Records excerpted from a collection:
::::

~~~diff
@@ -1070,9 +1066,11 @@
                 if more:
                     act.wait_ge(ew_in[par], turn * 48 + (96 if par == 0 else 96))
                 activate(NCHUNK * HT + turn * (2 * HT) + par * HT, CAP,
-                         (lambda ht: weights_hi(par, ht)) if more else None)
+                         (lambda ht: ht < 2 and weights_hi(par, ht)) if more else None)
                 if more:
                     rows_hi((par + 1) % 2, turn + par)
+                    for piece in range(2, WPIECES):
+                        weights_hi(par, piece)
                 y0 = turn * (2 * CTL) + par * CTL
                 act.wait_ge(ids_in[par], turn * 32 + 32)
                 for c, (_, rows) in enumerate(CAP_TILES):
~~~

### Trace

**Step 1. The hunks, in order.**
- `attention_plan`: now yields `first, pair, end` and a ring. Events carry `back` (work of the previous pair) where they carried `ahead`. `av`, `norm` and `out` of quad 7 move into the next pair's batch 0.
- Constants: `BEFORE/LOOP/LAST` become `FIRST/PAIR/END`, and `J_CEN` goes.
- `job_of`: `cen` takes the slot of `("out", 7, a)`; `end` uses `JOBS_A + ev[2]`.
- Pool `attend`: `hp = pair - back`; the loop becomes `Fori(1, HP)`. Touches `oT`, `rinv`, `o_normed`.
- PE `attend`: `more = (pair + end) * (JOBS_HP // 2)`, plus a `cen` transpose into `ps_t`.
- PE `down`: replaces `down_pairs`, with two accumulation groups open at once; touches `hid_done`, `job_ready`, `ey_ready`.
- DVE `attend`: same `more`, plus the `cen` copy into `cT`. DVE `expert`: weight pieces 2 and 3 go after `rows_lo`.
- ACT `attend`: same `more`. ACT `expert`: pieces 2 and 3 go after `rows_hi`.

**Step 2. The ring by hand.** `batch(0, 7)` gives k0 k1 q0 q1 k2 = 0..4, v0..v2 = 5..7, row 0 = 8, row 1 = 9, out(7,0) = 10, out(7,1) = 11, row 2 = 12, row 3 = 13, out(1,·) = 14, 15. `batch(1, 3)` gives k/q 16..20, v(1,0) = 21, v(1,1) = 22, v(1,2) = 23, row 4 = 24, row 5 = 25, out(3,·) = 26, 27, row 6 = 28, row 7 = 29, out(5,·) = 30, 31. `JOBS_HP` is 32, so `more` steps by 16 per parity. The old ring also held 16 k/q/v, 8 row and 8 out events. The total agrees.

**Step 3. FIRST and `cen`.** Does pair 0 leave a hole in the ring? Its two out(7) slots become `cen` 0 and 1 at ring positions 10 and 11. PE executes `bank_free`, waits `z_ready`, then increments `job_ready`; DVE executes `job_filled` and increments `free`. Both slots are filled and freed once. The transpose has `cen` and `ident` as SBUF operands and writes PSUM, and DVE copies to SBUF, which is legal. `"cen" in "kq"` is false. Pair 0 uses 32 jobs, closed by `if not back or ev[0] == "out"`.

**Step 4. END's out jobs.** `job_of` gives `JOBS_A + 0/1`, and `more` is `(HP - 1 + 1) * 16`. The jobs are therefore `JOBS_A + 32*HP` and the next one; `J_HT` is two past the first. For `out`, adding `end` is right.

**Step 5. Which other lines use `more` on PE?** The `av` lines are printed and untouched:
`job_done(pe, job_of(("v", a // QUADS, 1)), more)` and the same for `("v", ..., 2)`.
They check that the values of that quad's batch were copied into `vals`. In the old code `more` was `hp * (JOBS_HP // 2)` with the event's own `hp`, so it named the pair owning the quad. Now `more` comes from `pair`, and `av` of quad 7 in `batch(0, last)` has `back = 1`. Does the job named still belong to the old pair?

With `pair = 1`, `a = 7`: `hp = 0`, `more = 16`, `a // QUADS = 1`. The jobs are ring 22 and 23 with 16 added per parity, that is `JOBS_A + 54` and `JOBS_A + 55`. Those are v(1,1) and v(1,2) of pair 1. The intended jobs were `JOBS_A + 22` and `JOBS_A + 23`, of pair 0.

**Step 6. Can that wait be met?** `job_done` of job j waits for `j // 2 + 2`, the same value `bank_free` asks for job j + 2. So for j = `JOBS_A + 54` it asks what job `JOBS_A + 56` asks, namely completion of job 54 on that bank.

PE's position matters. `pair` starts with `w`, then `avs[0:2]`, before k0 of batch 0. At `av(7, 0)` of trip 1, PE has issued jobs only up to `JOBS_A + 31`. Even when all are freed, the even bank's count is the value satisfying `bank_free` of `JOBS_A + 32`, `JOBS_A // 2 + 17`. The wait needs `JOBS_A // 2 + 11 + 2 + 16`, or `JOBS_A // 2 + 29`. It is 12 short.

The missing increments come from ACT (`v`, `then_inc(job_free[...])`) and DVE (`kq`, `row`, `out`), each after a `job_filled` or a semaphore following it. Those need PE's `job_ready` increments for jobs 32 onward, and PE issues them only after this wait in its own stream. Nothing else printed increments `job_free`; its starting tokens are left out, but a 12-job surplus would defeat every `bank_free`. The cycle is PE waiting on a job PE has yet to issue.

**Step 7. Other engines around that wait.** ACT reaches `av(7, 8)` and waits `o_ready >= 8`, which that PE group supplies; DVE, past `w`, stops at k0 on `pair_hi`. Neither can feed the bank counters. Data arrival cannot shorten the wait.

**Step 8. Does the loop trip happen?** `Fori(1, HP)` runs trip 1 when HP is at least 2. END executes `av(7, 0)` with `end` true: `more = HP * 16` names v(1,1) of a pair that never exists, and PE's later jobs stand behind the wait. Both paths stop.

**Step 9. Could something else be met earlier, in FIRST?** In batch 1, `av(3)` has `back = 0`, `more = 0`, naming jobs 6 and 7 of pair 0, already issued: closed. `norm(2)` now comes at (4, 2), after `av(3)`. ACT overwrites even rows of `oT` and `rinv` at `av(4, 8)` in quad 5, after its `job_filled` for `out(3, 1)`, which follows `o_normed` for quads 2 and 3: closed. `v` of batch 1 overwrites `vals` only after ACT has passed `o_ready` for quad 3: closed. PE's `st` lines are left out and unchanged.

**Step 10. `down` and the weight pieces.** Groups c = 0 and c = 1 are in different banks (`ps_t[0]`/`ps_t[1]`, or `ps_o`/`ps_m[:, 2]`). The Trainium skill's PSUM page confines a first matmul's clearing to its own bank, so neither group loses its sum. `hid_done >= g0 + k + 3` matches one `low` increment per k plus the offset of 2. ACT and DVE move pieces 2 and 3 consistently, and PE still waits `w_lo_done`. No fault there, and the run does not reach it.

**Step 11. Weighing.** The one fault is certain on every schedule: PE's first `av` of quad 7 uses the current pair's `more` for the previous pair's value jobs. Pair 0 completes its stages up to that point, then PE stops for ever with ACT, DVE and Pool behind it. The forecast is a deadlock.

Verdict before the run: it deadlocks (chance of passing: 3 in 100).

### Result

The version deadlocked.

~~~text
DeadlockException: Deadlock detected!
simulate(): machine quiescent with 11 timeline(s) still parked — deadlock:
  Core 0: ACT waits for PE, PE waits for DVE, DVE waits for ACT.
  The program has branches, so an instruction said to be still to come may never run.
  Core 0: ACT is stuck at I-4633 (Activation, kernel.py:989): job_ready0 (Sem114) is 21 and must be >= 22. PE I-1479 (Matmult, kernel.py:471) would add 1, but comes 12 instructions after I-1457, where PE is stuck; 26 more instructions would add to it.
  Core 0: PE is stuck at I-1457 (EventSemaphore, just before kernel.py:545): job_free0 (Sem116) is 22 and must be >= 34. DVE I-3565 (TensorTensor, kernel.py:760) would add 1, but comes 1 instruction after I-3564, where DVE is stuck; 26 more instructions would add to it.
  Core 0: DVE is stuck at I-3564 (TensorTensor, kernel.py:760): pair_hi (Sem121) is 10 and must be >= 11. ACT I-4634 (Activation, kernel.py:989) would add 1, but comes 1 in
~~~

::::

Activity → Exact copies of every record above are required.

Response to this exercise →
~~~diff
@@ -1070,9 +1066,11 @@
                 if more:
                     act.wait_ge(ew_in[par], turn * 48 + (96 if par == 0 else 96))
                 activate(NCHUNK * HT + turn * (2 * HT) + par * HT, CAP,
-                         (lambda ht: weights_hi(par, ht)) if more else None)
+                         (lambda ht: ht < 2 and weights_hi(par, ht)) if more else None)
                 if more:
                     rows_hi((par + 1) % 2, turn + par)
+                    for piece in range(2, WPIECES):
+                        weights_hi(par, piece)
                 y0 = turn * (2 * CTL) + par * CTL
                 act.wait_ge(ids_in[par], turn * 32 + 32)
                 for c, (_, rows) in enumerate(CAP_TILES):
~~~

### Trace

**Step 1. The hunks, in order.**
- `attention_plan`: now yields `first, pair, end` and a ring. Events carry `back` (work of the previous pair) where they carried `ahead`. `av`, `norm` and `out` of quad 7 move into the next pair's batch 0.
- Constants: `BEFORE/LOOP/LAST` become `FIRST/PAIR/END`, and `J_CEN` goes.
- `job_of`: `cen` takes the slot of `("out", 7, a)`; `end` uses `JOBS_A + ev[2]`.
- Pool `attend`: `hp = pair - back`; the loop becomes `Fori(1, HP)`. Touches `oT`, `rinv`, `o_normed`.
- PE `attend`: `more = (pair + end) * (JOBS_HP // 2)`, plus a `cen` transpose into `ps_t`.
- PE `down`: replaces `down_pairs`, with two accumulation groups open at once; touches `hid_done`, `job_ready`, `ey_ready`.
- DVE `attend`: same `more`, plus the `cen` copy into `cT`. DVE `expert`: weight pieces 2 and 3 go after `rows_lo`.
- ACT `attend`: same `more`. ACT `expert`: pieces 2 and 3 go after `rows_hi`.

**Step 2. The ring by hand.** `batch(0, 7)` gives k0 k1 q0 q1 k2 = 0..4, v0..v2 = 5..7, row 0 = 8, row 1 = 9, out(7,0) = 10, out(7,1) = 11, row 2 = 12, row 3 = 13, out(1,·) = 14, 15. `batch(1, 3)` gives k/q 16..20, v(1,0) = 21, v(1,1) = 22, v(1,2) = 23, row 4 = 24, row 5 = 25, out(3,·) = 26, 27, row 6 = 28, row 7 = 29, out(5,·) = 30, 31. `JOBS_HP` is 32, so `more` steps by 16 per parity. The old ring also held 16 k/q/v, 8 row and 8 out events. The total agrees.

**Step 3. FIRST and `cen`.** Does pair 0 leave a hole in the ring? Its two out(7) slots become `cen` 0 and 1 at ring positions 10 and 11. PE executes `bank_free`, waits `z_ready`, then increments `job_ready`; DVE executes `job_filled` and increments `free`. Both slots are filled and freed once. The transpose has `cen` and `ident` as SBUF operands and writes PSUM, and DVE copies to SBUF, which is legal. `"cen" in "kq"` is false. Pair 0 uses 32 jobs, closed by `if not back or ev[0] == "out"`.

**Step 4. END's out jobs.** `job_of` gives `JOBS_A + 0/1`, and `more` is `(HP - 1 + 1) * 16`. The jobs are therefore `JOBS_A + 32*HP` and the next one; `J_HT` is two past the first. For `out`, adding `end` is right.

**Step 5. Which other lines use `more` on PE?** The `av` lines are printed and untouched:
`job_done(pe, job_of(("v", a // QUADS, 1)), more)` and the same for `("v", ..., 2)`.
They check that the values of that quad's batch were copied into `vals`. In the old code `more` was `hp * (JOBS_HP // 2)` with the event's own `hp`, so it named the pair owning the quad. Now `more` comes from `pair`, and `av` of quad 7 in `batch(0, last)` has `back = 1`. Does the job named still belong to the old pair?

With `pair = 1`, `a = 7`: `hp = 0`, `more = 16`, `a // QUADS = 1`. The jobs are ring 22 and 23 with 16 added per parity, that is `JOBS_A + 54` and `JOBS_A + 55`. Those are v(1,1) and v(1,2) of pair 1. The intended jobs were `JOBS_A + 22` and `JOBS_A + 23`, of pair 0.

**Step 6. Can that wait be met?** `job_done` of job j waits for `j // 2 + 2`, the same value `bank_free` asks for job j + 2. So for j = `JOBS_A + 54` it asks what job `JOBS_A + 56` asks, namely completion of job 54 on that bank.

PE's position matters. `pair` starts with `w`, then `avs[0:2]`, before k0 of batch 0. At `av(7, 0)` of trip 1, PE has issued jobs only up to `JOBS_A + 31`. Even when all are freed, the even bank's count is the value satisfying `bank_free` of `JOBS_A + 32`, `JOBS_A // 2 + 17`. The wait needs `JOBS_A // 2 + 11 + 2 + 16`, or `JOBS_A // 2 + 29`. It is 12 short.

The missing increments come from ACT (`v`, `then_inc(job_free[...])`) and DVE (`kq`, `row`, `out`), each after a `job_filled` or a semaphore following it. Those need PE's `job_ready` increments for jobs 32 onward, and PE issues them only after this wait in its own stream. Nothing else printed increments `job_free`; its starting tokens are left out, but a 12-job surplus would defeat every `bank_free`. The cycle is PE waiting on a job PE has yet to issue.

**Step 7. Other engines around that wait.** ACT reaches `av(7, 8)` and waits `o_ready >= 8`, which that PE group supplies; DVE, past `w`, stops at k0 on `pair_hi`. Neither can feed the bank counters. Data arrival cannot shorten the wait.

**Step 8. Does the loop trip happen?** `Fori(1, HP)` runs trip 1 when HP is at least 2. END executes `av(7, 0)` with `end` true: `more = HP * 16` names v(1,1) of a pair that never exists, and PE's later jobs stand behind the wait. Both paths stop.

**Step 9. Could something else be met earlier, in FIRST?** In batch 1, `av(3)` has `back = 0`, `more = 0`, naming jobs 6 and 7 of pair 0, already issued: closed. `norm(2)` now comes at (4, 2), after `av(3)`. ACT overwrites even rows of `oT` and `rinv` at `av(4, 8)` in quad 5, after its `job_filled` for `out(3, 1)`, which follows `o_normed` for quads 2 and 3: closed. `v` of batch 1 overwrites `vals` only after ACT has passed `o_ready` for quad 3: closed. PE's `st` lines are left out and unchanged.

**Step 10. `down` and the weight pieces.** Groups c = 0 and c = 1 are in different banks (`ps_t[0]`/`ps_t[1]`, or `ps_o`/`ps_m[:, 2]`). The Trainium skill's PSUM page confines a first matmul's clearing to its own bank, so neither group loses its sum. `hid_done >= g0 + k + 3` matches one `low` increment per k plus the offset of 2. ACT and DVE move pieces 2 and 3 consistently, and PE still waits `w_lo_done`. No fault there, and the run does not reach it.

**Step 11. Weighing.** The one fault is certain on every schedule: PE's first `av` of quad 7 uses the current pair's `more` for the previous pair's value jobs. Pair 0 completes its stages up to that point, then PE stops for ever with ACT, DVE and Pool behind it. The forecast is a deadlock.

Verdict before the run: it deadlocks (chance of passing: 3 in 100).

### Result

The version deadlocked.

~~~text
DeadlockException: Deadlock detected!
simulate(): machine quiescent with 11 timeline(s) still parked — deadlock:
  Core 0: ACT waits for PE, PE waits for DVE, DVE waits for ACT.
  The program has branches, so an instruction said to be still to come may never run.
  Core 0: ACT is stuck at I-4633 (Activation, kernel.py:989): job_ready0 (Sem114) is 21 and must be >= 22. PE I-1479 (Matmult, kernel.py:471) would add 1, but comes 12 instructions after I-1457, where PE is stuck; 26 more instructions would add to it.
  Core 0: PE is stuck at I-1457 (EventSemaphore, just before kernel.py:545): job_free0 (Sem116) is 22 and must be >= 34. DVE I-3565 (TensorTensor, kernel.py:760) would add 1, but comes 1 instruction after I-3564, where DVE is stuck; 26 more instructions would add to it.
  Core 0: DVE is stuck at I-3564 (TensorTensor, kernel.py:760): pair_hi (Sem121) is 10 and must be >= 11. ACT I-4634 (Activation, kernel.py:989) would add 1, but comes 1 in
~~~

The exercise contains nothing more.